Pourcentage sur l’Indice de l’impunité : 0,008 meurtres non élucidés par million d’habitants

L’année dernière : pays classé 13e avec un taux de 0,006


Méthodologie

L’indice de l’impunité du CPJ calcule le pourcentage des meurtres de journalistes restés impunis, par rapport à la population de chaque pays. Pour cet indice, le CPJ a fait une analyse des meurtres de journalistes qui se sont produits dans la période du 1er septembre 2005 au 31 août 2015, et qui sont restés impunis. Seuls les pays ayant enregistré au moins cinq cas non élucidés sont inclus dans cet indice.

Le CPJ définit le meurtre comme une attaque délibérée contre un journaliste particulier, en représailles au travail de la victime. Selon des recherches menées par le CPJ, les meurtres représentent plus de 70 pour cent des décès liés au travail des journalistes. Cet indice n’inclut pas les cas de journalistes tués dans des combats ou au cours de missions dangereuses, telle que la couverture de manifestations de rue.

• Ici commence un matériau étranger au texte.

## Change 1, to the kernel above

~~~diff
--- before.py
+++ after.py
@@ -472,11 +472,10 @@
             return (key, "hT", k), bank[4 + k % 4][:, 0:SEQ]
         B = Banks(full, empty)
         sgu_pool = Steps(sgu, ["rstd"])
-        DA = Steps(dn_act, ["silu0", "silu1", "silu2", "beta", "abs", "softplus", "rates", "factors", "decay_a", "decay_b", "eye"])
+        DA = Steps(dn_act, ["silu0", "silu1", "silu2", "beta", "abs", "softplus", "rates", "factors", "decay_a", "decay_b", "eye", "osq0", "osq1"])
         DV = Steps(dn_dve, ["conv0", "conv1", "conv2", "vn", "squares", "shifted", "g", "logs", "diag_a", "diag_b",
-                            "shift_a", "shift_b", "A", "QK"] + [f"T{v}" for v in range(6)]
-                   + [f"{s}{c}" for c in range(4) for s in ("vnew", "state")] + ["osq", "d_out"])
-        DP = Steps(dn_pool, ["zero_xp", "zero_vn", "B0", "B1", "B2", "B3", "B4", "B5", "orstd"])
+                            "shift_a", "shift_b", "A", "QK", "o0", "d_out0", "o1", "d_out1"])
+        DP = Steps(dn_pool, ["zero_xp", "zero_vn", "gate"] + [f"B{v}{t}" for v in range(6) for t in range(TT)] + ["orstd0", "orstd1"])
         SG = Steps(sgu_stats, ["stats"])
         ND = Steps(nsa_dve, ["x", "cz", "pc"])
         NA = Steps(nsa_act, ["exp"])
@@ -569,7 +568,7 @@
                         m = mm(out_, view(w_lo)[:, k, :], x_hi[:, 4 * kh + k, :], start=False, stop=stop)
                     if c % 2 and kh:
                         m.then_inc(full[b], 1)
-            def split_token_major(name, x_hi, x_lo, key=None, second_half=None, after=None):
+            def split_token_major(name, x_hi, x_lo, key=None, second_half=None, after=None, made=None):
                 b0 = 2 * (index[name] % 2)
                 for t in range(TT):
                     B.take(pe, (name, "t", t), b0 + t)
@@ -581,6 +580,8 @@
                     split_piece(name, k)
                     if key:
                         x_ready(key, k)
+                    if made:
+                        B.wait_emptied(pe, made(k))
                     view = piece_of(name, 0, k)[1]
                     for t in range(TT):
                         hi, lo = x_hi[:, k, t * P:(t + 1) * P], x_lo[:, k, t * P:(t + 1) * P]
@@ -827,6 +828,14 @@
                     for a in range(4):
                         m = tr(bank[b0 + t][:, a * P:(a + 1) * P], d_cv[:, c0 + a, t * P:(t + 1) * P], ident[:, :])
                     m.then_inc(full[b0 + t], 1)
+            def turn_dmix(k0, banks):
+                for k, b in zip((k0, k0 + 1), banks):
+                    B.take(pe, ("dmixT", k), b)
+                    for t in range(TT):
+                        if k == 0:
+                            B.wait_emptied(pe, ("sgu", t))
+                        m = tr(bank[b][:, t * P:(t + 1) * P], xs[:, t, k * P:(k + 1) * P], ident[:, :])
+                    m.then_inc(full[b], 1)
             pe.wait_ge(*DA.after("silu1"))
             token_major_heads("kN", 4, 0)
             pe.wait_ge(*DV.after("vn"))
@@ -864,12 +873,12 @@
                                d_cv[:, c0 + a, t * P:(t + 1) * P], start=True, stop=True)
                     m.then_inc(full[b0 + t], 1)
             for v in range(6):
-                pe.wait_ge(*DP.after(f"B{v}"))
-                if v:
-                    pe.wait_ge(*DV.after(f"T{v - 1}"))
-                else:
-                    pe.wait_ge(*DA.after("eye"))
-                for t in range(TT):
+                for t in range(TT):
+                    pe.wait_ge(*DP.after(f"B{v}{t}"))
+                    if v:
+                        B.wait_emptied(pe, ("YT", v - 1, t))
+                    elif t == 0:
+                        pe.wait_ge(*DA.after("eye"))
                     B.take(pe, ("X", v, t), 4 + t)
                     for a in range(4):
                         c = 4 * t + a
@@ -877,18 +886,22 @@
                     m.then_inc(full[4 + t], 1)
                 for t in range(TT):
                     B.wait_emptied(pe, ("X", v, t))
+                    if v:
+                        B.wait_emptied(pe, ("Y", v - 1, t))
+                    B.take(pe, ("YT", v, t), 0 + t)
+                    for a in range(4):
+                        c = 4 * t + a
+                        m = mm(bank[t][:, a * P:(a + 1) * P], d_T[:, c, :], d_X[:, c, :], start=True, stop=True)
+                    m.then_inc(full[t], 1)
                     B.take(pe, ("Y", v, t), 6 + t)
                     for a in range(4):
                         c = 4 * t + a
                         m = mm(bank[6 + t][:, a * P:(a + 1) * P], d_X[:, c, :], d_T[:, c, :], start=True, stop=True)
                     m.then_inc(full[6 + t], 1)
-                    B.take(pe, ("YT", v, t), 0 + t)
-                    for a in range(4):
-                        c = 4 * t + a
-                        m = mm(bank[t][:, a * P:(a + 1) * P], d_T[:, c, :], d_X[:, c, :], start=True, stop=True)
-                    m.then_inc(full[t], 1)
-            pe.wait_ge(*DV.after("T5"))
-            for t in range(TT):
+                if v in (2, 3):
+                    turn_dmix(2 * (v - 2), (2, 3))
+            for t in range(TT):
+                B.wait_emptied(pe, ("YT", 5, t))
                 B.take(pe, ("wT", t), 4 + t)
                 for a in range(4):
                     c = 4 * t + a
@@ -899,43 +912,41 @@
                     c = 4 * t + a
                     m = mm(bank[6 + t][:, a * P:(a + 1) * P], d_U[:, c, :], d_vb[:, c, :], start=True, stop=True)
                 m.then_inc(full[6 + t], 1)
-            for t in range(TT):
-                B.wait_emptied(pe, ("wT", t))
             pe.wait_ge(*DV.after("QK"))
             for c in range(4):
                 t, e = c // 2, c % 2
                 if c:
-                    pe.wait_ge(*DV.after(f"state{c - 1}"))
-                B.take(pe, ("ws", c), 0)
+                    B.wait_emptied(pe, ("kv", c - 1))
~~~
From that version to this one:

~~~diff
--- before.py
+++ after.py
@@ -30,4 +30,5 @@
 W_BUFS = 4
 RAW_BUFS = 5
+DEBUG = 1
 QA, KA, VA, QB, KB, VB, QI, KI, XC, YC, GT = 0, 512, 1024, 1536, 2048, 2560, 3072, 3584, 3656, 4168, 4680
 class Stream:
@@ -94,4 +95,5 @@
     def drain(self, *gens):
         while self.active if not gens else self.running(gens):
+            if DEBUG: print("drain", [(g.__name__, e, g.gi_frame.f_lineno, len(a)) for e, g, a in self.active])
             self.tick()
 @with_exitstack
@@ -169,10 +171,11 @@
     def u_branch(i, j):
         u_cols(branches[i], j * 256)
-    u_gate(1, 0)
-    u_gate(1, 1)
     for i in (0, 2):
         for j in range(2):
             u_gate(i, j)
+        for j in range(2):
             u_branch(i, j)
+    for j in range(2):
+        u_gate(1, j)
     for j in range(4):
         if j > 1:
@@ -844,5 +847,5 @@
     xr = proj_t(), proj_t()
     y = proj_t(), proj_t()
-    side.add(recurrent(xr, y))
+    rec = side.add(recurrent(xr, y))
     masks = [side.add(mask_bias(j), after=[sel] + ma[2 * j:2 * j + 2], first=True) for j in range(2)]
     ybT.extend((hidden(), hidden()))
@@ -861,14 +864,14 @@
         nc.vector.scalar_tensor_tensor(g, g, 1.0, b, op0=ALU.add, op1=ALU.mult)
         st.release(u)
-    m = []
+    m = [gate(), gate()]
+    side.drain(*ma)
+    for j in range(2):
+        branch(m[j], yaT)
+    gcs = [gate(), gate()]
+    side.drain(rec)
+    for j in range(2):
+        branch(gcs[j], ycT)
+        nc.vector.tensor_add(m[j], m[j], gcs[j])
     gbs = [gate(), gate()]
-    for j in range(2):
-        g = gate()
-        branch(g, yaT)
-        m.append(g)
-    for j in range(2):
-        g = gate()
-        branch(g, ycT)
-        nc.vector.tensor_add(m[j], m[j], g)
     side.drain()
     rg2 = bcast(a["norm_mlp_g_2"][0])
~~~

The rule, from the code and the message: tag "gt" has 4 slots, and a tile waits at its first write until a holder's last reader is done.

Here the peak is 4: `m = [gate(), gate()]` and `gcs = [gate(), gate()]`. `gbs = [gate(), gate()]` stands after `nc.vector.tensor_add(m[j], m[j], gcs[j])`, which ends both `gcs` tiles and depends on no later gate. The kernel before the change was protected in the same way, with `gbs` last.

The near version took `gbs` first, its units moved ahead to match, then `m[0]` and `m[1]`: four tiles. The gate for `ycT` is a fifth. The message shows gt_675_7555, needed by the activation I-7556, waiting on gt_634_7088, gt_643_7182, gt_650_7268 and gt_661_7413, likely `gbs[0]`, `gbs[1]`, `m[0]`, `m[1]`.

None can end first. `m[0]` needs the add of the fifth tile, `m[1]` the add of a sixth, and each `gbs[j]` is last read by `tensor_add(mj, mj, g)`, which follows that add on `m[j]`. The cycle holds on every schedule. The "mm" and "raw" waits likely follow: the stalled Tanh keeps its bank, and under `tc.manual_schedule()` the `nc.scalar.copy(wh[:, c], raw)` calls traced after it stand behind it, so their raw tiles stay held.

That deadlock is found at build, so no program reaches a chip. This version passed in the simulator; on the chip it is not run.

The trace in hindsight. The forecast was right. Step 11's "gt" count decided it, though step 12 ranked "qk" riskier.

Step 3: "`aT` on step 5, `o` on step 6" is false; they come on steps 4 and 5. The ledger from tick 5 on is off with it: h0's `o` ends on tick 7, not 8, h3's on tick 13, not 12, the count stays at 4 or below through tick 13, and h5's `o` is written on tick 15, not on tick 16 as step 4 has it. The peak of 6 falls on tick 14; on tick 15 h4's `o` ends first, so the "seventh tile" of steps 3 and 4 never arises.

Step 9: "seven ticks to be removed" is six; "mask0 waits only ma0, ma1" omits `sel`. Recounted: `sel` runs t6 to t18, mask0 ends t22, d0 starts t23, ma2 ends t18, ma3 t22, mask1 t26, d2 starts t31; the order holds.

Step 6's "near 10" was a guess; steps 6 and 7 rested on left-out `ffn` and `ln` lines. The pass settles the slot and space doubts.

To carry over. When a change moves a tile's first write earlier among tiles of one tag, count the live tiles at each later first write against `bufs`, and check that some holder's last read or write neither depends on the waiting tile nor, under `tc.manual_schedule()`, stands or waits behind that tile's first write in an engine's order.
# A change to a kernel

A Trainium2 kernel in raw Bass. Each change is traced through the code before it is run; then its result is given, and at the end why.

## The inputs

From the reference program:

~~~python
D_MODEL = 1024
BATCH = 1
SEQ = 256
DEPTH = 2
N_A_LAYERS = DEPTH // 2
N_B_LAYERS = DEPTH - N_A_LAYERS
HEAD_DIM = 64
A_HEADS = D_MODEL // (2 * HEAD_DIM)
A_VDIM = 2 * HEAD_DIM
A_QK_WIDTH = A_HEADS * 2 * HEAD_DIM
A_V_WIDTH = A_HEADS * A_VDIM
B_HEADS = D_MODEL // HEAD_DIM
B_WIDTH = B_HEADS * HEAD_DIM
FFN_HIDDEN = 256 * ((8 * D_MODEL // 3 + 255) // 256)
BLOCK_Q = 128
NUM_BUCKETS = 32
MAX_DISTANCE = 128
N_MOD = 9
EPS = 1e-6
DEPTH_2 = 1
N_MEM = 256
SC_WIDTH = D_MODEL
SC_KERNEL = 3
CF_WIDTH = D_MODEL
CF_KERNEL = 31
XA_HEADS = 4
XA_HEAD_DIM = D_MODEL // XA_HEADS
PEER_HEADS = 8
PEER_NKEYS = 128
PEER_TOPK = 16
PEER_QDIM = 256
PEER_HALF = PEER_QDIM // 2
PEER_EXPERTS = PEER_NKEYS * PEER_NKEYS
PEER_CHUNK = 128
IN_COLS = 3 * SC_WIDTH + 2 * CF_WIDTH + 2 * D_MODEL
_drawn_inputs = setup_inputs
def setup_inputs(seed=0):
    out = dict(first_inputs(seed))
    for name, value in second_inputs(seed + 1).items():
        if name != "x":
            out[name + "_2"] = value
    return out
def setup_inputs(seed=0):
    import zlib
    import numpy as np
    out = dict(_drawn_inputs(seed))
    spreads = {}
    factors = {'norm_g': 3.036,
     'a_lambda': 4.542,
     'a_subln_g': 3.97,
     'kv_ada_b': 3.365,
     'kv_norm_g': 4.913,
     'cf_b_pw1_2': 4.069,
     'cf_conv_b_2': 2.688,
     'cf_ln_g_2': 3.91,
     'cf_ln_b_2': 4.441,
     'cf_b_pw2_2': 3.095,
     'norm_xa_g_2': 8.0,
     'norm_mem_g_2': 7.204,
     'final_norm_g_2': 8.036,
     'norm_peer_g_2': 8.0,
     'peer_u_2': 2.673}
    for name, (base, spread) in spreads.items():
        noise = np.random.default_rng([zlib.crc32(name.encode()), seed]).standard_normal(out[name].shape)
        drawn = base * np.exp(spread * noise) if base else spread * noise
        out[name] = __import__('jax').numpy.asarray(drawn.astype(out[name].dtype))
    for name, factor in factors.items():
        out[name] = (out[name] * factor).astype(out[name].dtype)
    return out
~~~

Les cas sont considérés comme impunis lorsqu’aucune condamnation n’a été obtenue. Les cas dans lesquels certains mais pas tous les suspects ont été condamnés sont considérés comme une impunité partiale dans la base de données exhaustive du CPJ sur les journalistes assassinés dans l’exercice de leurs fonctions. Les cas dans lesquels les auteurs présumés ont été tués lors de leur appréhension sont également considérés comme une impunité partiale. L’indice analyse uniquement les meurtres qui ont été perpétrés dans une impunité totale ; il n’inclut pas les cas où une justice partiale a été appliquée. Les données démographiques issues des Indicateurs du développement dans le monde de la Banque mondiale en 2014 ont été utilisées pour calculer le taux de chaque pays.


Tableau statistique

Classement Pays Cas impunis Population (en millions)* Taux
1 La Somalie 30 10,5 2,857
2 L’Irak 84 34,8 2,414
3 La Syrie 11 22,2 0,496
4 Les Philippines 44 99,1 0,444
5 Le Soudan du Sud 5 11,9 0,420
6 Le Sri Lanka 5 20,6 0,242
7 L’Afghanistan 5 31,6 0,158
8 Le Mexique 19 125,4 0,152
9 Le Pakistan 22 185,0 0,119
10 La Russie 11 143,8 0,076
11 Le Brésil 11 206,1 0,053
12 Le Bangladesh 7 159,1 0,044
13 Le Nigeria 5 177,5 0,028
14 L’Inde 11 1295,0 0,008

L’Indice de l’impunité du CPJ est compilé dans le cadre de la Campagne mondiale contre l’impunité, qui est rendue possible grâce au généreux soutien de la Fondation Leon Levy.